A habit appliance is useful to help stop a thumb or finger habit and/or to help re-train an improper tongue position or swallowing pattern. It is sometimes necessary to place an appliance to minimize the harm and distortion the habits or tongue posture can have on teeth. Most habit appliances are banded for adhesion to the back molars and are not removable.
Interceptive Orthodontics represents a proactive approach in the field of dental care, focusing on early detection and treatment of malocclusions and dental irregularities in children. By identifying and addressing orthodontic issues at a young age, the need for more extensive orthodontic treatments can be reduced as they grow. By intervening at an optimal time during a child’s growth and development, interceptive orthodontics can guide the proper alignment of teeth, ensure adequate space for emerging permanent teeth, and help in the correct development of the jaw, contributing to the aesthetic appearance of a child’s smile, promoting better oral health and function, and laying a solid foundation for a lifetime of healthy teeth.
Space maintainers are used to keep teeth from drifting into an empty tooth space due to early loss of primary (baby) teeth. Baby teeth act as a guide for the eruption of the permanent teeth. A space maintainer is made of stainless steel and/or plastic. It can be removable or fixed to the teeth.
Molar adjustment can be accomplished prior to full orthodontic treatment through the use of a Distalizer.

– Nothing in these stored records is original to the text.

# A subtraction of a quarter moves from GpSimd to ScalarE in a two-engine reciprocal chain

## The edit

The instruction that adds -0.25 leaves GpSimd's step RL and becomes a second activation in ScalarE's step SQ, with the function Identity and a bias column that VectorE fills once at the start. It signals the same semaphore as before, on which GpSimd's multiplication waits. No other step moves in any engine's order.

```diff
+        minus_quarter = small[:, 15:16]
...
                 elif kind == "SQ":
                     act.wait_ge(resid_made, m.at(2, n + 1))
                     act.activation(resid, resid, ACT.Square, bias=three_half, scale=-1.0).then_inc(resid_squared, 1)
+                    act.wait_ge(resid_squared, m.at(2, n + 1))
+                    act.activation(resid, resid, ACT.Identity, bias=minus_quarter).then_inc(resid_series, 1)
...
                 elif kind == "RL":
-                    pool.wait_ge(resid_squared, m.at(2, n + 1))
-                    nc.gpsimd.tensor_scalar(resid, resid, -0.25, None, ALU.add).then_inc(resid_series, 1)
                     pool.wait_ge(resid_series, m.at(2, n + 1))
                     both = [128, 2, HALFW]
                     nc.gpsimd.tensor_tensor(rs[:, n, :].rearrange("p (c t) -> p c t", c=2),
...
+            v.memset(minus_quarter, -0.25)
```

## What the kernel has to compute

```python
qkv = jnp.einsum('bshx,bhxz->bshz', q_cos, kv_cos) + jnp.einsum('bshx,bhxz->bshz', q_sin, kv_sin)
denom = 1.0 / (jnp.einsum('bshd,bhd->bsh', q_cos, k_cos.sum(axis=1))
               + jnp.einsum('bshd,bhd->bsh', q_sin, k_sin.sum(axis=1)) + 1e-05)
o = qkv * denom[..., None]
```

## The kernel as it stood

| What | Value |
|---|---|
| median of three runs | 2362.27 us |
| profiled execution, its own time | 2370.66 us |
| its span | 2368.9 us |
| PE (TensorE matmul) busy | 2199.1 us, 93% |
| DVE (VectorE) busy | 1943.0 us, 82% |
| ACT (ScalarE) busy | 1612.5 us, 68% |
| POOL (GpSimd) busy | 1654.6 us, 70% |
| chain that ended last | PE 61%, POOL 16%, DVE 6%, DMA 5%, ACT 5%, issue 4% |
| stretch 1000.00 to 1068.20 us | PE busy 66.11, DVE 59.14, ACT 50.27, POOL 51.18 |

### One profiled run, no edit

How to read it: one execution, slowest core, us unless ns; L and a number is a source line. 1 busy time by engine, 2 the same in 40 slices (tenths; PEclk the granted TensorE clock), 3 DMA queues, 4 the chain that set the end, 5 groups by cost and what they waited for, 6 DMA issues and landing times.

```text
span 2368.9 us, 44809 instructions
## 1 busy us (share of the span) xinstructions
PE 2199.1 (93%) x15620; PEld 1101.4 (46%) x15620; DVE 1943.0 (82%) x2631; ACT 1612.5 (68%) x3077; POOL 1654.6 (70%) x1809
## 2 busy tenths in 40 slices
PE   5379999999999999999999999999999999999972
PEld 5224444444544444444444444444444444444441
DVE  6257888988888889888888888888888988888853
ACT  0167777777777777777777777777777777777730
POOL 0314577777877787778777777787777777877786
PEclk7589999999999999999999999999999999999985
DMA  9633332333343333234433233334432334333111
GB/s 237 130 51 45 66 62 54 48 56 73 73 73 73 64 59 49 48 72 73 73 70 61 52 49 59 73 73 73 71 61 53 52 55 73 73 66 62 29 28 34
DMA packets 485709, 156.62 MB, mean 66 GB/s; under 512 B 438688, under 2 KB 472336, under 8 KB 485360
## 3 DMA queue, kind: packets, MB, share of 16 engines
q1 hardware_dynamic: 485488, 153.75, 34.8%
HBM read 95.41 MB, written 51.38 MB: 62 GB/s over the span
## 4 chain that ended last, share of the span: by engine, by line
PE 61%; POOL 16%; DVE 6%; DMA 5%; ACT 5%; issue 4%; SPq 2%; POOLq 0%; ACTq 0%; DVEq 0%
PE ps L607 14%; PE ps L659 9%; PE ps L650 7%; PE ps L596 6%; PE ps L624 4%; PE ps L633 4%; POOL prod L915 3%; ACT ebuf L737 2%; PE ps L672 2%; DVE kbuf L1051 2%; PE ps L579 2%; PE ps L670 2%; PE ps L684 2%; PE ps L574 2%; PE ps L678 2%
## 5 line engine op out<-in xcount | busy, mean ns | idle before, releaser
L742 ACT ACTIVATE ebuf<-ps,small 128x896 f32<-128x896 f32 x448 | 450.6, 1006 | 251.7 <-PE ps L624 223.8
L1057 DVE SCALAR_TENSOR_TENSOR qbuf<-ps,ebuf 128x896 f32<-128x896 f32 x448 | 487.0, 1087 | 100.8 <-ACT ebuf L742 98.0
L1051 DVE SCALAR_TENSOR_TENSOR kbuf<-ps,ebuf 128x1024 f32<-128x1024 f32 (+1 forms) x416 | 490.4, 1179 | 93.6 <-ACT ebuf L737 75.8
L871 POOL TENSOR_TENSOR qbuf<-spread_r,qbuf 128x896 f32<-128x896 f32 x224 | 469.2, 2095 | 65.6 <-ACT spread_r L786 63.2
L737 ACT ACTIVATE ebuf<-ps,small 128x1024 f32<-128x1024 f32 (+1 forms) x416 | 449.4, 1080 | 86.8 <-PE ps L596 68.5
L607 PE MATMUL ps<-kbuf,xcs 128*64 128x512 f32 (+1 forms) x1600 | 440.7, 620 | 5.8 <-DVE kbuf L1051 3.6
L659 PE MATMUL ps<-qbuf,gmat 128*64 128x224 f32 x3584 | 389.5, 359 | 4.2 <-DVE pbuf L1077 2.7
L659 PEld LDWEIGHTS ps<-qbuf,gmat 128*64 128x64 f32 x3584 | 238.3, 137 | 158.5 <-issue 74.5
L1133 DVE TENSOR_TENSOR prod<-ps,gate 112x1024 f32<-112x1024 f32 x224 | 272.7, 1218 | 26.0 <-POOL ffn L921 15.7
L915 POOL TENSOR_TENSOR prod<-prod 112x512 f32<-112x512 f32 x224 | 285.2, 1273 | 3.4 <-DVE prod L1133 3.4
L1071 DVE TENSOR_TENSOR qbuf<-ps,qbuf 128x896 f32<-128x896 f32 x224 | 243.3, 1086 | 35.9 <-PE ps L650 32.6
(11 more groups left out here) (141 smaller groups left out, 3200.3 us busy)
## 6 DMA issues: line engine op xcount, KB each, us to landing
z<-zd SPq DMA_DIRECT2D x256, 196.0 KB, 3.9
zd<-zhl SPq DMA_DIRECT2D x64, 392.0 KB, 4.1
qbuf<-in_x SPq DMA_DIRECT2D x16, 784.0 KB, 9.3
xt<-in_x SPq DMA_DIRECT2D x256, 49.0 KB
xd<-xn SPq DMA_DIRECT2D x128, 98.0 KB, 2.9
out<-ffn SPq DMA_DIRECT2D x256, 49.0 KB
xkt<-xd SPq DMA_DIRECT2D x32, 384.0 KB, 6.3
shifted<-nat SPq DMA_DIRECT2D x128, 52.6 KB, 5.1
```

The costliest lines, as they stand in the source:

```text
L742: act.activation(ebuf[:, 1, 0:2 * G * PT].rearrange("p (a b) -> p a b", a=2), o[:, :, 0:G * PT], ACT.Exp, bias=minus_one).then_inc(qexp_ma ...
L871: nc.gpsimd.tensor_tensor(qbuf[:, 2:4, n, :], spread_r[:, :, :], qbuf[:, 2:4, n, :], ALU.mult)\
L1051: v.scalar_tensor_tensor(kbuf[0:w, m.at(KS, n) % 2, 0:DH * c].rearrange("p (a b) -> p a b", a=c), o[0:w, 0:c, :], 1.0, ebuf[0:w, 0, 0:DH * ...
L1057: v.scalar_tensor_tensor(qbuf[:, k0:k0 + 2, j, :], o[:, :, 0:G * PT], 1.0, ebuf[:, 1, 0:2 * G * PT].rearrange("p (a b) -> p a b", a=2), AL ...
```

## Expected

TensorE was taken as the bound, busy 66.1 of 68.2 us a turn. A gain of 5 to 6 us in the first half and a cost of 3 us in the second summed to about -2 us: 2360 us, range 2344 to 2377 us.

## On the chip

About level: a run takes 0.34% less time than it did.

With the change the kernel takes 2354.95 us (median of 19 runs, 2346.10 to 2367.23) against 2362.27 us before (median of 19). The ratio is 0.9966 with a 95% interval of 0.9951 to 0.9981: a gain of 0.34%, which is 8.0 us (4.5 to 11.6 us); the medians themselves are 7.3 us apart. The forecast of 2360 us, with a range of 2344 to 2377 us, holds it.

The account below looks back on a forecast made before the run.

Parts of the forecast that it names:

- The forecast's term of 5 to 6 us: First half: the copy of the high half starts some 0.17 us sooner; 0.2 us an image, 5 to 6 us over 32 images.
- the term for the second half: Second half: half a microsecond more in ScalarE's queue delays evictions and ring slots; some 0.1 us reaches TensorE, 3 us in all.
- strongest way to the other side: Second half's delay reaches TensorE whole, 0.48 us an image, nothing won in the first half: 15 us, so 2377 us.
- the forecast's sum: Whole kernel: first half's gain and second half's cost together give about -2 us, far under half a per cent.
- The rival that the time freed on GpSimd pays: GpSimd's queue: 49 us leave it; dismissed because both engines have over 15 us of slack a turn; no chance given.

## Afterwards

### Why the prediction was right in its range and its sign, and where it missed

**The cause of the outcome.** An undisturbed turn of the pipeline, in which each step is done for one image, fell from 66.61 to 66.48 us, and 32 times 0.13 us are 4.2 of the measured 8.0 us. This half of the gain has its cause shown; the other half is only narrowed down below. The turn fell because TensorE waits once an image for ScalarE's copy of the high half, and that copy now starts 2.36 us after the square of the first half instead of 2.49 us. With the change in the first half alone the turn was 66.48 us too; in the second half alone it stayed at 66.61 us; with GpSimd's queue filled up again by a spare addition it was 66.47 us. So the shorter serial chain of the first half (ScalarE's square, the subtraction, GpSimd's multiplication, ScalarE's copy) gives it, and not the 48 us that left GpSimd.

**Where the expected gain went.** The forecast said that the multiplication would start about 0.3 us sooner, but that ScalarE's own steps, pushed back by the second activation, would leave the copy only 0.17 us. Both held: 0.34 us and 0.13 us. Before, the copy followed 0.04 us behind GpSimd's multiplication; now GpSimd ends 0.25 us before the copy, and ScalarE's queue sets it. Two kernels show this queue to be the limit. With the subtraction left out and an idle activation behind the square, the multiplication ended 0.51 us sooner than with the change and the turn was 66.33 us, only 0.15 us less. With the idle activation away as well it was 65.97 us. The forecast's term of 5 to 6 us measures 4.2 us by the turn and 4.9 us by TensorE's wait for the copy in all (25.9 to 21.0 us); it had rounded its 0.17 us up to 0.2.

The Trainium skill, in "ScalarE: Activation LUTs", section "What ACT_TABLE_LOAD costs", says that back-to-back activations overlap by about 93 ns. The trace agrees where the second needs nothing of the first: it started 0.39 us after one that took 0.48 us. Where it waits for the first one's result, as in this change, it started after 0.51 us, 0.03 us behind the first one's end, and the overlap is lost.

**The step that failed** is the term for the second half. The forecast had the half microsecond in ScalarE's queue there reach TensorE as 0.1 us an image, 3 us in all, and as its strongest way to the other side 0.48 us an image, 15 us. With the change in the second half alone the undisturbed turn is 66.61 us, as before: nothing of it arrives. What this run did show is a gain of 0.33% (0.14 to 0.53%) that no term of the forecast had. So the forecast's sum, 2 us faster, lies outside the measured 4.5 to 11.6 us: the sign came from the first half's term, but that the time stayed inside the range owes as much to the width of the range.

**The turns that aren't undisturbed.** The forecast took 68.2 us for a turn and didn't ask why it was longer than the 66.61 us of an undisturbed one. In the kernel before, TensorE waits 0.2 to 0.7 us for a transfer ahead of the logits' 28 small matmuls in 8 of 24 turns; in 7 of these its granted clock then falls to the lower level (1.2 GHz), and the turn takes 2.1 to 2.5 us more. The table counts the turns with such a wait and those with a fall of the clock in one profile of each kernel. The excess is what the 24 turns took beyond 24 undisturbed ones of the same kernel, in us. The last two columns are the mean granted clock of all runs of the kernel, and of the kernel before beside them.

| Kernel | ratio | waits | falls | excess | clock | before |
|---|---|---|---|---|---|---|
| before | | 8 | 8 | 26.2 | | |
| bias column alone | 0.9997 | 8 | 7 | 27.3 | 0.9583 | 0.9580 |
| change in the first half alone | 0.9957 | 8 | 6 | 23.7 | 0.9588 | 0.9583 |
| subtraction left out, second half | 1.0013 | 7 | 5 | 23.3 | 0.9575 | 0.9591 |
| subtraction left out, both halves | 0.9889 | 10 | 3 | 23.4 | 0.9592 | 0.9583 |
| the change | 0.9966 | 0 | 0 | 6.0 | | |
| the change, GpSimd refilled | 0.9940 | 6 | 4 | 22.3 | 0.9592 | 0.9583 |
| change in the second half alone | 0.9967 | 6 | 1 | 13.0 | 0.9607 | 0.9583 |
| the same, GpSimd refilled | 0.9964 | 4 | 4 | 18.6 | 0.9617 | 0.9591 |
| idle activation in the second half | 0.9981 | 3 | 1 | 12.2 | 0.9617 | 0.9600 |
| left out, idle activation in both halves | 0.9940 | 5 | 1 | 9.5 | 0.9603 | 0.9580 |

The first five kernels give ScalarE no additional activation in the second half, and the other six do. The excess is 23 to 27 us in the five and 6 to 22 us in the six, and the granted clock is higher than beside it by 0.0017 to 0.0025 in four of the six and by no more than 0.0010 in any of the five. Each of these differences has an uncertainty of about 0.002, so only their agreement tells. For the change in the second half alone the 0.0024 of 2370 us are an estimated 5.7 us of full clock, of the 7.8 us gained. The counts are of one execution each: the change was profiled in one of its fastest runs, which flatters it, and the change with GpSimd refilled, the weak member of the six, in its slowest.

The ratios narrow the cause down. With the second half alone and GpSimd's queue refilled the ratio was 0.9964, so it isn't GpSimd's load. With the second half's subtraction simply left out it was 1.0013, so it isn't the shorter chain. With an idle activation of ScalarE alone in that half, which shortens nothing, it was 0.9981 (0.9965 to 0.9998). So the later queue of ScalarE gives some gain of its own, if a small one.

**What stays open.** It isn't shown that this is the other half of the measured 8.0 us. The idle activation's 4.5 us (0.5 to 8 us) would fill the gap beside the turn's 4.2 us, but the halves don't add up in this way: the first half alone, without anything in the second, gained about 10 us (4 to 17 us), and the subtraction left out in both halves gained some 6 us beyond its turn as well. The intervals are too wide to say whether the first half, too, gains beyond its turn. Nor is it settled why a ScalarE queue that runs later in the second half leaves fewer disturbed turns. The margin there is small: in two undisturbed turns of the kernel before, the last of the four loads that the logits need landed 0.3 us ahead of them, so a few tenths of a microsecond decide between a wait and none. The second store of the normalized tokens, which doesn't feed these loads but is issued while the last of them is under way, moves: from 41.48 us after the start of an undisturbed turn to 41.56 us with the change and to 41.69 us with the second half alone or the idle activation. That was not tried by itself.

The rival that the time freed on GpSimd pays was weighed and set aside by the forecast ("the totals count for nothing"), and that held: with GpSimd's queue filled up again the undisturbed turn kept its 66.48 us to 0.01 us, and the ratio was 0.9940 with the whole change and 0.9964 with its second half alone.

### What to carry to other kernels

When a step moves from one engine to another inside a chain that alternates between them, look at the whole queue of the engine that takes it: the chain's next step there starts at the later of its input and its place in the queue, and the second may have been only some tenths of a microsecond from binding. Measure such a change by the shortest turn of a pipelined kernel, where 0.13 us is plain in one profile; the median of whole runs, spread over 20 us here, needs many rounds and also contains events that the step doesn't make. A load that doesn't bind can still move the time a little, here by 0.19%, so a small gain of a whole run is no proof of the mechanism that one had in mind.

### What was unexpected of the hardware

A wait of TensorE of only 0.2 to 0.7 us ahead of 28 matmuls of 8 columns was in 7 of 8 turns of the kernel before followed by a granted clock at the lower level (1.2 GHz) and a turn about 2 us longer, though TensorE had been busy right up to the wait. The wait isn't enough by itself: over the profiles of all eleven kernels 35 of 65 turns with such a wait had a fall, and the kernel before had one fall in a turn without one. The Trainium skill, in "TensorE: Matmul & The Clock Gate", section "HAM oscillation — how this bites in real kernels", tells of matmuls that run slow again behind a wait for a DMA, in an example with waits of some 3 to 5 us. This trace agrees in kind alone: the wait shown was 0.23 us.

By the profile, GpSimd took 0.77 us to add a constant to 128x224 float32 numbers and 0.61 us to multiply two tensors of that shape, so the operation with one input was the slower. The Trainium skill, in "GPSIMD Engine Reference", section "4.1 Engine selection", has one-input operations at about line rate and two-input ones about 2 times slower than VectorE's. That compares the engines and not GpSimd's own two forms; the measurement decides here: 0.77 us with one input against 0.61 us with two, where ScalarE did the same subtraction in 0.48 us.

This treatment technique can effectively position molars for bracketing and significantly shorten the patient’s full orthodontic treatment time.
The Herbst appliance is used in conjunction with braces to correct an overbite. Overbite is often caused by the size and position of the lower jaw. The Herbst appliance is generally used for patients between the ages of 10 and 13 years to take advantage of the patient’s natural growth spurt, aiding in the development and positioning of the lower jaw. The appliance is attached with bands cemented to one upper and one lower molar on each side of the mouth, connecting the upper and lower jaws. Gradually, the position of the lower jaw will shift, and the next phase of orthodontic treatment can begin.